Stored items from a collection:
---+---
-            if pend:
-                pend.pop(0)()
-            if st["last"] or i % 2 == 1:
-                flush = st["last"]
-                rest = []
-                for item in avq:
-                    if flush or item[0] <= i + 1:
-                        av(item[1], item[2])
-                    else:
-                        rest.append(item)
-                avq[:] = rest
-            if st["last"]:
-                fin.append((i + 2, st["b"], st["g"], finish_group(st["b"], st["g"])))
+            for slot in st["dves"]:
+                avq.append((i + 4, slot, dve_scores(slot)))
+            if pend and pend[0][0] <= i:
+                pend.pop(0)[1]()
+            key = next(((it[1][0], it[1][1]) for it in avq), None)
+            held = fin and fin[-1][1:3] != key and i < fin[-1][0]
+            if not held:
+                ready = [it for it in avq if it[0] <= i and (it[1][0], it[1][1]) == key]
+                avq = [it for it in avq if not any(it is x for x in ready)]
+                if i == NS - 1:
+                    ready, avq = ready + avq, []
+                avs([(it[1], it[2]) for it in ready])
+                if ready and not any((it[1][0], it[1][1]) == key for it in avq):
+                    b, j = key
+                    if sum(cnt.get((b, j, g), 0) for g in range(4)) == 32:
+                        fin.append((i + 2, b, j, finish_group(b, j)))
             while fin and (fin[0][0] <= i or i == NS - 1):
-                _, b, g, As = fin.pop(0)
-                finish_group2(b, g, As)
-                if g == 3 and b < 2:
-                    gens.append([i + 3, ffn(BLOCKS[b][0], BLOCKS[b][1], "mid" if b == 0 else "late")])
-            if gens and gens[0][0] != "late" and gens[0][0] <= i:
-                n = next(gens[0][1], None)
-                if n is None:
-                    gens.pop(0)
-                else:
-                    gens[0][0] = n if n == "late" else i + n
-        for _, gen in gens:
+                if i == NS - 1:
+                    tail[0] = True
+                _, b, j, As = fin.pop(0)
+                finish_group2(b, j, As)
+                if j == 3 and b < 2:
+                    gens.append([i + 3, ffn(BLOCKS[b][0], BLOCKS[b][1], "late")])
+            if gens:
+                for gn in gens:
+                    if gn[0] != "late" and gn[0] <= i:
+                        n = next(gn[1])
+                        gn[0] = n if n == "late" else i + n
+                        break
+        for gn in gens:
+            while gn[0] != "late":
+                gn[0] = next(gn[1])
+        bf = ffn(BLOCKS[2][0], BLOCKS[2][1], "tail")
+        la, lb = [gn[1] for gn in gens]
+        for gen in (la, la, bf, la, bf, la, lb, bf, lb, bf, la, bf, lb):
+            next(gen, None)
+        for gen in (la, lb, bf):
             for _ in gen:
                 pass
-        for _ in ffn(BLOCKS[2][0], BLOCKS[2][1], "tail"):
---+---
EXERCISE:
Please give every entry again, precisely as it appears.

THE ANSWER:
-            if pend:
-                pend.pop(0)()
-            if st["last"] or i % 2 == 1:
-                flush = st["last"]
-                rest = []
-                for item in avq:
-                    if flush or item[0] <= i + 1:
-                        av(item[1], item[2])
-                    else:
-                        rest.append(item)
-                avq[:] = rest
-            if st["last"]:
-                fin.append((i + 2, st["b"], st["g"], finish_group(st["b"], st["g"])))
+            for slot in st["dves"]:
+                avq.append((i + 4, slot, dve_scores(slot)))
+            if pend and pend[0][0] <= i:
+                pend.pop(0)[1]()
+            key = next(((it[1][0], it[1][1]) for it in avq), None)
+            held = fin and fin[-1][1:3] != key and i < fin[-1][0]
+            if not held:
+                ready = [it for it in avq if it[0] <= i and (it[1][0], it[1][1]) == key]
+                avq = [it for it in avq if not any(it is x for x in ready)]
+                if i == NS - 1:
+                    ready, avq = ready + avq, []
+                avs([(it[1], it[2]) for it in ready])
+                if ready and not any((it[1][0], it[1][1]) == key for it in avq):
+                    b, j = key
+                    if sum(cnt.get((b, j, g), 0) for g in range(4)) == 32:
+                        fin.append((i + 2, b, j, finish_group(b, j)))
             while fin and (fin[0][0] <= i or i == NS - 1):
-                _, b, g, As = fin.pop(0)
-                finish_group2(b, g, As)
-                if g == 3 and b < 2:
-                    gens.append([i + 3, ffn(BLOCKS[b][0], BLOCKS[b][1], "mid" if b == 0 else "late")])
-            if gens and gens[0][0] != "late" and gens[0][0] <= i:
-                n = next(gens[0][1], None)
-                if n is None:
-                    gens.pop(0)
-                else:
-                    gens[0][0] = n if n == "late" else i + n
-        for _, gen in gens:
+                if i == NS - 1:
+                    tail[0] = True
+                _, b, j, As = fin.pop(0)
+                finish_group2(b, j, As)
+                if j == 3 and b < 2:
+                    gens.append([i + 3, ffn(BLOCKS[b][0], BLOCKS[b][1], "late")])
+            if gens:
+                for gn in gens:
+                    if gn[0] != "late" and gn[0] <= i:
+                        n = next(gn[1])
+                        gn[0] = n if n == "late" else i + n
+                        break
+        for gn in gens:
+            while gn[0] != "late":
+                gn[0] = next(gn[1])
+        bf = ffn(BLOCKS[2][0], BLOCKS[2][1], "tail")
+        la, lb = [gn[1] for gn in gens]
+        for gen in (la, la, bf, la, bf, la, lb, bf, lb, bf, la, bf, lb):
+            next(gen, None)
+        for gen in (la, lb, bf):
             for _ in gen:
                 pass
-        for _ in ffn(BLOCKS[2][0], BLOCKS[2][1], "tail"):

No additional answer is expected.